Beneq’s Transform® ALD Tool Qualified for High-Volume GaN Power Device Production by Leading Asian Manufacturer

Beneq has announced the qualification of its Transform® ALD cluster tool for high-volume production of GaN-based power devices on 8-inch GaN-on-Si wafers by a major Tier 1 manufacturer in Asia. This achievement marks a significant step in the adoption of Beneq’s ALD technology for high-performance, scalable, and reliable GaN semiconductor applications, which are essential for power electronics and RF devices in sectors such as automotive, datacenters, and consumer electronics. The Transform system’s unique three-step process—including plasma-based surface pre-cleaning, plasma-enhanced ALD, and thermal ALD—ensures high-quality dielectric integration for wide-bandgap semiconductors like GaN and SiC.

Beneq Transform® establishes a completely new class of ALD cluster tool products in it’s versatility and adaptability to address a broad range of applications and market segments. Beneq Transform® configure with multiple ALD process modules to meet a specific wafer capacity requirement or be later upgraded in response to growing volumes or with new ALD applications. (Beneq.com)

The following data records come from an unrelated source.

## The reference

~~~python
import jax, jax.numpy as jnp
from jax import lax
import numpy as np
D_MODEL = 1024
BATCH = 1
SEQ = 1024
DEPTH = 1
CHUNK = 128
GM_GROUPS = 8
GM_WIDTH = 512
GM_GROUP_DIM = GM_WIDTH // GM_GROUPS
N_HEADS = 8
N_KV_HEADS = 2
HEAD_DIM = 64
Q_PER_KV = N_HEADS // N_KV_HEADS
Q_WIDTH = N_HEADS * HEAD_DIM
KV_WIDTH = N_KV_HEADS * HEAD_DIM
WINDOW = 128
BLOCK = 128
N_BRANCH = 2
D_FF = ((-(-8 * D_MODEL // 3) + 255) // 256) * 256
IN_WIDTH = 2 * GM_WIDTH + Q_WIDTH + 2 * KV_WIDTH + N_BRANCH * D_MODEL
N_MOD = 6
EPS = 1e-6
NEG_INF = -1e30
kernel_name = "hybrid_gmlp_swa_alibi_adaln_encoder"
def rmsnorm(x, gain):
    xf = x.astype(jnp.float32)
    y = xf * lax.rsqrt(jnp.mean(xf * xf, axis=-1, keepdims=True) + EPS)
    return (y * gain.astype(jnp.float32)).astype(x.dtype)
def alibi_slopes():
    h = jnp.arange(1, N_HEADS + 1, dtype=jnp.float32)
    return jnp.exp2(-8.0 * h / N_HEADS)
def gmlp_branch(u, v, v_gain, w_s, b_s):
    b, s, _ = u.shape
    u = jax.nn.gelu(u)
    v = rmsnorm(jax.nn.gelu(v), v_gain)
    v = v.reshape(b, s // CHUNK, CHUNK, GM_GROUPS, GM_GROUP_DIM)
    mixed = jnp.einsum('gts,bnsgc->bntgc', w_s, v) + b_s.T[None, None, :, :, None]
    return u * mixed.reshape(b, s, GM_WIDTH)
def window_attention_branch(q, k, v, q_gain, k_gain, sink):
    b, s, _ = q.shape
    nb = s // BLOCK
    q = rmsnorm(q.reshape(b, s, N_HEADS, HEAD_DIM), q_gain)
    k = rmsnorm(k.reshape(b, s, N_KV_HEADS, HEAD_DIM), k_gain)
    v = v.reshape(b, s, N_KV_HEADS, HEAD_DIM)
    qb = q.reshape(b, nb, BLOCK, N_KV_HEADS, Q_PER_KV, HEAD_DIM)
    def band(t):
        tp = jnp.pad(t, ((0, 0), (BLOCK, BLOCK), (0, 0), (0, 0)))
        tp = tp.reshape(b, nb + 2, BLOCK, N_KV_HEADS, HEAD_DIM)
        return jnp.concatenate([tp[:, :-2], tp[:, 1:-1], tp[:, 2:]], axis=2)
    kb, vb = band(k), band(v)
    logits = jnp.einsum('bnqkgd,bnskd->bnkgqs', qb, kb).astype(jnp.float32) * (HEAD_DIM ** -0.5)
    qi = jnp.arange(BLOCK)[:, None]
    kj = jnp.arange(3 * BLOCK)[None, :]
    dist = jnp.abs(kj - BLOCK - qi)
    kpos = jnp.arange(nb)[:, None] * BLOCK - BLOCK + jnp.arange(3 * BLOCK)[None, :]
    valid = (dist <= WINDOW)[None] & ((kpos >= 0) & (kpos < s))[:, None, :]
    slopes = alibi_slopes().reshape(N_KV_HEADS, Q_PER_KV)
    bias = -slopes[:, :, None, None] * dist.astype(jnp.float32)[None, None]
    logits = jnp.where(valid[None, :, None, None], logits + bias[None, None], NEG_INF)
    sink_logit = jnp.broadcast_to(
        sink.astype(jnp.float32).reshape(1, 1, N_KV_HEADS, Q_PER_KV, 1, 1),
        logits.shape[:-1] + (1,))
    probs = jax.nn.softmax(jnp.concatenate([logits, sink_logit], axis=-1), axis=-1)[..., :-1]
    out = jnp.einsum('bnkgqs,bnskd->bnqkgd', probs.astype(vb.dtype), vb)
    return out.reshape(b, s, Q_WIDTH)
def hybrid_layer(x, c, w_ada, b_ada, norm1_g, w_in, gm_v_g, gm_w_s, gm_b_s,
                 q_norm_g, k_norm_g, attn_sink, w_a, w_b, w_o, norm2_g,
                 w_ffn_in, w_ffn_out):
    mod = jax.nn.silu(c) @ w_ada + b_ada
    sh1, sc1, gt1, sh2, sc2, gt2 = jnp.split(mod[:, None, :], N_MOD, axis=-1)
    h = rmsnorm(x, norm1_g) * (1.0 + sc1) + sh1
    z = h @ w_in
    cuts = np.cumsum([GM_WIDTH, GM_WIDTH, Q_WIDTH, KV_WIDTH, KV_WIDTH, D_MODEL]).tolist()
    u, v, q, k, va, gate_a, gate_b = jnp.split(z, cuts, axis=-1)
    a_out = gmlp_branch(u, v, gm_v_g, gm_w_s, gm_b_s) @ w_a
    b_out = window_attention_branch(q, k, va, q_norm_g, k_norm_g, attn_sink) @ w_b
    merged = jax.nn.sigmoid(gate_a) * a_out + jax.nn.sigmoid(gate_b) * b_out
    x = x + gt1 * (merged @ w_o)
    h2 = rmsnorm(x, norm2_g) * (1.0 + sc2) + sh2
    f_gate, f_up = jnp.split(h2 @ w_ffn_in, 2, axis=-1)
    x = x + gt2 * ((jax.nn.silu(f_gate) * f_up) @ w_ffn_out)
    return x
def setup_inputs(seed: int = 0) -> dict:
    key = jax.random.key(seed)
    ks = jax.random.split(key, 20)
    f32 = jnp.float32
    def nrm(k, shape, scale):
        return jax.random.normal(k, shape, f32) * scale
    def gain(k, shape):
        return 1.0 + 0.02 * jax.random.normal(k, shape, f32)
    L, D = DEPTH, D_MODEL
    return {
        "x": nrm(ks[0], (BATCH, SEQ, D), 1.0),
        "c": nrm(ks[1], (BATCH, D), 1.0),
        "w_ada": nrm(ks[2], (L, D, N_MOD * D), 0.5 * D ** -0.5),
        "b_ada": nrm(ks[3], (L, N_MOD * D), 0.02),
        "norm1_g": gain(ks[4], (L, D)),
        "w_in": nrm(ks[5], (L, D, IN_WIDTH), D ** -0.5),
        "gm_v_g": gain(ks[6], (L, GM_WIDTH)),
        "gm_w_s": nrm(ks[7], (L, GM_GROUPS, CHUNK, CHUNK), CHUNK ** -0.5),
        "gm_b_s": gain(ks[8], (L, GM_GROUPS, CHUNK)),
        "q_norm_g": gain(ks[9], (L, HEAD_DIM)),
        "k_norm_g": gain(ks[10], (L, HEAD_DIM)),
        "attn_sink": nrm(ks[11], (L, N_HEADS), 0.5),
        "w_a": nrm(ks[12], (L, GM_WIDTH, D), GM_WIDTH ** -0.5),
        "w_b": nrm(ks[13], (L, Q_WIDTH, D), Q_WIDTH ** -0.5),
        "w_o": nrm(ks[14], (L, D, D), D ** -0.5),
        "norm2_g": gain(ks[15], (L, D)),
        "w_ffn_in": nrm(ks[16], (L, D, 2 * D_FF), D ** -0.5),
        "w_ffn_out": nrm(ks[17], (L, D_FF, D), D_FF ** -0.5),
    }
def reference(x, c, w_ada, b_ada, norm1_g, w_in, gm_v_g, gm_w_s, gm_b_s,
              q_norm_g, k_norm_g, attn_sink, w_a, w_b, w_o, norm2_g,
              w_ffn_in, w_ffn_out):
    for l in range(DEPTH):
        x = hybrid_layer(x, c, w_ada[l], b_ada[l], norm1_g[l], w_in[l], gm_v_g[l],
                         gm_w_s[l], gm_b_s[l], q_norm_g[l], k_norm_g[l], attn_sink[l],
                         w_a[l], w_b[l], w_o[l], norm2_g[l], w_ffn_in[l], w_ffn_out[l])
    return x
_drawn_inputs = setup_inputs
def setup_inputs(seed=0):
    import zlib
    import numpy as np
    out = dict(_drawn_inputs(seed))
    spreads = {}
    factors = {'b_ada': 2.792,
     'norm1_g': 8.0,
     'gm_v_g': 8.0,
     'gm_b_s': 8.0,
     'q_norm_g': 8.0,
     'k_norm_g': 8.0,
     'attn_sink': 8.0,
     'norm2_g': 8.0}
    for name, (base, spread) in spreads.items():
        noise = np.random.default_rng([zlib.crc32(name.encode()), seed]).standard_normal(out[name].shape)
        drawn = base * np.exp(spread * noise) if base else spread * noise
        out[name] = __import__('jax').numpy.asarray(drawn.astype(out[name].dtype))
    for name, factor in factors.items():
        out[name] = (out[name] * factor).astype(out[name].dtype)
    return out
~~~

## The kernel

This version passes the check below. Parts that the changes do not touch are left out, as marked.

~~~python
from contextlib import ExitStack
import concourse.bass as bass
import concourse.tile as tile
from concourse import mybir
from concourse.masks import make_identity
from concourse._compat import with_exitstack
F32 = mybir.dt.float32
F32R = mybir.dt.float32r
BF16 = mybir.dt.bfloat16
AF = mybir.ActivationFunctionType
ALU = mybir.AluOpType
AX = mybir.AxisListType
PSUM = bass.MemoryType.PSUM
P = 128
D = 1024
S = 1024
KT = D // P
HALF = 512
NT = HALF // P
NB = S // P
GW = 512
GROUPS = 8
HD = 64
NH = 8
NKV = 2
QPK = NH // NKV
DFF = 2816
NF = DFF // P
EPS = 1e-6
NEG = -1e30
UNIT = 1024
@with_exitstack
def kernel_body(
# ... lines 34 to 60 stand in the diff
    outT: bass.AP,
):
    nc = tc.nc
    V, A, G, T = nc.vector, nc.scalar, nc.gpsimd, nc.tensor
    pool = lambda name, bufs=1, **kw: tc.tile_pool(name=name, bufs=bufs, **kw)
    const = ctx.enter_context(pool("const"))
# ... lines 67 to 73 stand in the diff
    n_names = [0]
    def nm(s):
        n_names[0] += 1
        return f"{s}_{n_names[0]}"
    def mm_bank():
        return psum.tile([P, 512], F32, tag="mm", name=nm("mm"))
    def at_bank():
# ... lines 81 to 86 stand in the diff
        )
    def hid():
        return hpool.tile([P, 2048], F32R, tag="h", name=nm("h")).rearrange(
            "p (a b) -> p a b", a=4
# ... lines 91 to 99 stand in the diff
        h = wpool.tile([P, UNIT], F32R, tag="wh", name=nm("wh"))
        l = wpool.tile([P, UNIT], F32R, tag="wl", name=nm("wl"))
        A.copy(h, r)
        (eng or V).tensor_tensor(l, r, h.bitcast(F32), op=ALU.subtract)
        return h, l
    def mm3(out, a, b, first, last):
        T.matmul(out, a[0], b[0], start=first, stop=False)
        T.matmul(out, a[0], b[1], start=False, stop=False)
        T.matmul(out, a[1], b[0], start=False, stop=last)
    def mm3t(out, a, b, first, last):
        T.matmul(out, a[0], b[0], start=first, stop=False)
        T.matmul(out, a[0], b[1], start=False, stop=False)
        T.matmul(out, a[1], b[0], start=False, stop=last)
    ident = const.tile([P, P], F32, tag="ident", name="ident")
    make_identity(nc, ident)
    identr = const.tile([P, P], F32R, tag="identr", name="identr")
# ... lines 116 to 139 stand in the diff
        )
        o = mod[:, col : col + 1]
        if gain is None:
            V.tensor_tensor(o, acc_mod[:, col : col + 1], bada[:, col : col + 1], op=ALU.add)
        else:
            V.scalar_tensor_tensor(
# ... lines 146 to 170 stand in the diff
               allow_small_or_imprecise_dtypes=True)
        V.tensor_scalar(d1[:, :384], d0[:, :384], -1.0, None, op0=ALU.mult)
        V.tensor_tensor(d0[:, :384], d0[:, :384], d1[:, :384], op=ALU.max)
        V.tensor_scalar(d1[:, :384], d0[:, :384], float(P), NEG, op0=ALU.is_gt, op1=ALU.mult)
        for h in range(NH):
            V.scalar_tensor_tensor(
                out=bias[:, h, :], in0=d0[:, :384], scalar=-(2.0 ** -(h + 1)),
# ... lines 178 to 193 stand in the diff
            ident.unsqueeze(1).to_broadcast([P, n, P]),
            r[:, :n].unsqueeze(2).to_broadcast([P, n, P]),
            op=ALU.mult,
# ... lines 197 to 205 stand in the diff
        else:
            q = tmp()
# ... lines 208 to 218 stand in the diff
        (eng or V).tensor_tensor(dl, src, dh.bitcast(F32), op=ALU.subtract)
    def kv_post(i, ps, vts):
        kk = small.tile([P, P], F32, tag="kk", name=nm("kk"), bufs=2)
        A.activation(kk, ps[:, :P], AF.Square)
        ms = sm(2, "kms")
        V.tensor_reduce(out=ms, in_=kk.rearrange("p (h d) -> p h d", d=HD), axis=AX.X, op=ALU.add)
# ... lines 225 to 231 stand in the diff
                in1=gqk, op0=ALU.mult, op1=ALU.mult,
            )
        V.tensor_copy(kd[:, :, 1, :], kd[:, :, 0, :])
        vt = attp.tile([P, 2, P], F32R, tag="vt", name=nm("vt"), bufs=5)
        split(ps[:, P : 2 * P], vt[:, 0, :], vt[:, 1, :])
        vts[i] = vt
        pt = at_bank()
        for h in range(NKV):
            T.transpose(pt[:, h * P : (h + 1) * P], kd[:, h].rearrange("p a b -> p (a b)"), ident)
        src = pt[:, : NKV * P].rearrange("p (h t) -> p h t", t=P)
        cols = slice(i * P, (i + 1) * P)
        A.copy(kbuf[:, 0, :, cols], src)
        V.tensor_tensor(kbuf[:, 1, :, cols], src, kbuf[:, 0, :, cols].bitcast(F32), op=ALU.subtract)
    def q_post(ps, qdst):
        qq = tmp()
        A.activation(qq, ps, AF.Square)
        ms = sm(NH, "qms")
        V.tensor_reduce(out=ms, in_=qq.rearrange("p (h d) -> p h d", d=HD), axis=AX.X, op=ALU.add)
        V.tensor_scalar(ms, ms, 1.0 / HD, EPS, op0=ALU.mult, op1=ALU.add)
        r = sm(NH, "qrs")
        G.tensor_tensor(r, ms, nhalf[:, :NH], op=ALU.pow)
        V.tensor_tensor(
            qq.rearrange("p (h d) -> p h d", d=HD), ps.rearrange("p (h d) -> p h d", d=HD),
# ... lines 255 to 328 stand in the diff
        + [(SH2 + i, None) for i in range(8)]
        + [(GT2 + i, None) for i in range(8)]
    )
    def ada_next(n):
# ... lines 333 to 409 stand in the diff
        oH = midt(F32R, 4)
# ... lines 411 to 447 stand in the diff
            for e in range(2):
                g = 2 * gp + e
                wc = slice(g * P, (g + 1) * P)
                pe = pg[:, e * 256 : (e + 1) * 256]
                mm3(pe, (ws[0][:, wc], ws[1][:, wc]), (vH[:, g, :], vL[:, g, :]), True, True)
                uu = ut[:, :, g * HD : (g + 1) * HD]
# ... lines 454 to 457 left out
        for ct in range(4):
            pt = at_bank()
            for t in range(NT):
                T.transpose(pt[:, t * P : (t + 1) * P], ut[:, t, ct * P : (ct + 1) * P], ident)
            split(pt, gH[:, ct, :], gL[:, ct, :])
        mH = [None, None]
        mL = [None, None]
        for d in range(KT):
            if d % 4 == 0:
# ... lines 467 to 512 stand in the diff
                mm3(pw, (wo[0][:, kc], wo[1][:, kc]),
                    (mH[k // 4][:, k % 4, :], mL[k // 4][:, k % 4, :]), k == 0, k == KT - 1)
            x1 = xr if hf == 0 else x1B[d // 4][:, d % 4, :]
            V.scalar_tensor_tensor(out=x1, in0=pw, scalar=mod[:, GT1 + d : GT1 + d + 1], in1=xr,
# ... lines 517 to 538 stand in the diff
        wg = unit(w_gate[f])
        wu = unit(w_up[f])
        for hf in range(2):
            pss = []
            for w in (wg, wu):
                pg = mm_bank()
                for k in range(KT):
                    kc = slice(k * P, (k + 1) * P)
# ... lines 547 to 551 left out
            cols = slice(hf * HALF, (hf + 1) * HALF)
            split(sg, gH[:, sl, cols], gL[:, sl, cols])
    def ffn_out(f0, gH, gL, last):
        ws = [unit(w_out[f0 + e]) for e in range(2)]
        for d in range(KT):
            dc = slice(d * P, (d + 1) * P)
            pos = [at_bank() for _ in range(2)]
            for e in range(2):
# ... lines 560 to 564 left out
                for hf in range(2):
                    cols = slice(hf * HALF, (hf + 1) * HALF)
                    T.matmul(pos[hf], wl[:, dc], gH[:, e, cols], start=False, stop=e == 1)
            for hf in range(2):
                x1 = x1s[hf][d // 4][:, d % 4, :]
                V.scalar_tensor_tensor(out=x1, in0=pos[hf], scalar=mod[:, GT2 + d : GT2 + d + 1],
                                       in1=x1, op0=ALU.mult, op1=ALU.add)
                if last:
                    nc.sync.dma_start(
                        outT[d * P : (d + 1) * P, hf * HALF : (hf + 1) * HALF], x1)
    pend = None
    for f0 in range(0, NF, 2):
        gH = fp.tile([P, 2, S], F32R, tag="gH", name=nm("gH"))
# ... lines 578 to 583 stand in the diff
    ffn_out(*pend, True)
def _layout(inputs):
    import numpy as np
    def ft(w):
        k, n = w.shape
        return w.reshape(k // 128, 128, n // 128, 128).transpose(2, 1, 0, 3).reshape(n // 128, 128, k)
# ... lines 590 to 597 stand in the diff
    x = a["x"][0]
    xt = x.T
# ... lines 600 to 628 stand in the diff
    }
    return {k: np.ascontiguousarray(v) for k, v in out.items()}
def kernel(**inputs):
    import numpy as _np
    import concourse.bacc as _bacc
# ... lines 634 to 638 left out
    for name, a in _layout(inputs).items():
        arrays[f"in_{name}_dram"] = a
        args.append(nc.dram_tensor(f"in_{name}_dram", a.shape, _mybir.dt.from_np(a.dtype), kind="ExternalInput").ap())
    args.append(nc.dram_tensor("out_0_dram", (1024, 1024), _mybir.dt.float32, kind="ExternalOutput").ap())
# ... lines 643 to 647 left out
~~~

According to Yole Intelligence, the power GaN market is set to surpass $2.2 billion by 2029, growing at a robust 41% CAGR from 2023. This tenfold expansion since 2019 is driven primarily by consumer electronics—especially fast chargers—followed by strong momentum in automotive, data center, telecom, and industrial applications. GaN's adoption is expanding into 300W mobile chargers, automotive LiDAR and onboard chargers (OBCs), high-efficiency power supplies for data centers, and future intermediate bus converters. Bidirectional GaN devices and applications in e-bikes, home appliances, and over-voltage protection (OVP) units are also contributing to market penetration.

The ecosystem is rapidly evolving, with over $4 billion invested in Power GaN since 2019 and major M&A activity including Infineon’s acquisition of GaN Systems and Renesas buying Transphorm. IDMs like STMicroelectronics, Nexperia, and Samsung are building capacity, while 8-inch GaN-on-Si is becoming standard, and early work on 12-inch is underway. Technical advances include 1200V GaN devices, bidirectional switches, and GaN-on-QST substrates. While the market is promising, failures like NexGen and BelGaN highlight the risks and capital intensity required for success​. (Yole Development)

The Beneq Transform tool's vacuum-integrated cluster design supports nitride and oxide film deposition with high throughput and competitive cost-of-ownership, making it suitable for HEMTs, integrated circuits, and vertical devices. Seventeen Transform units are now deployed globally in GaN manufacturing and R&D. The company also strengthens its GaN process innovation through its partnership with imec, where a newly installed Transform system supports ongoing research in GaN surface treatment and dielectric integration.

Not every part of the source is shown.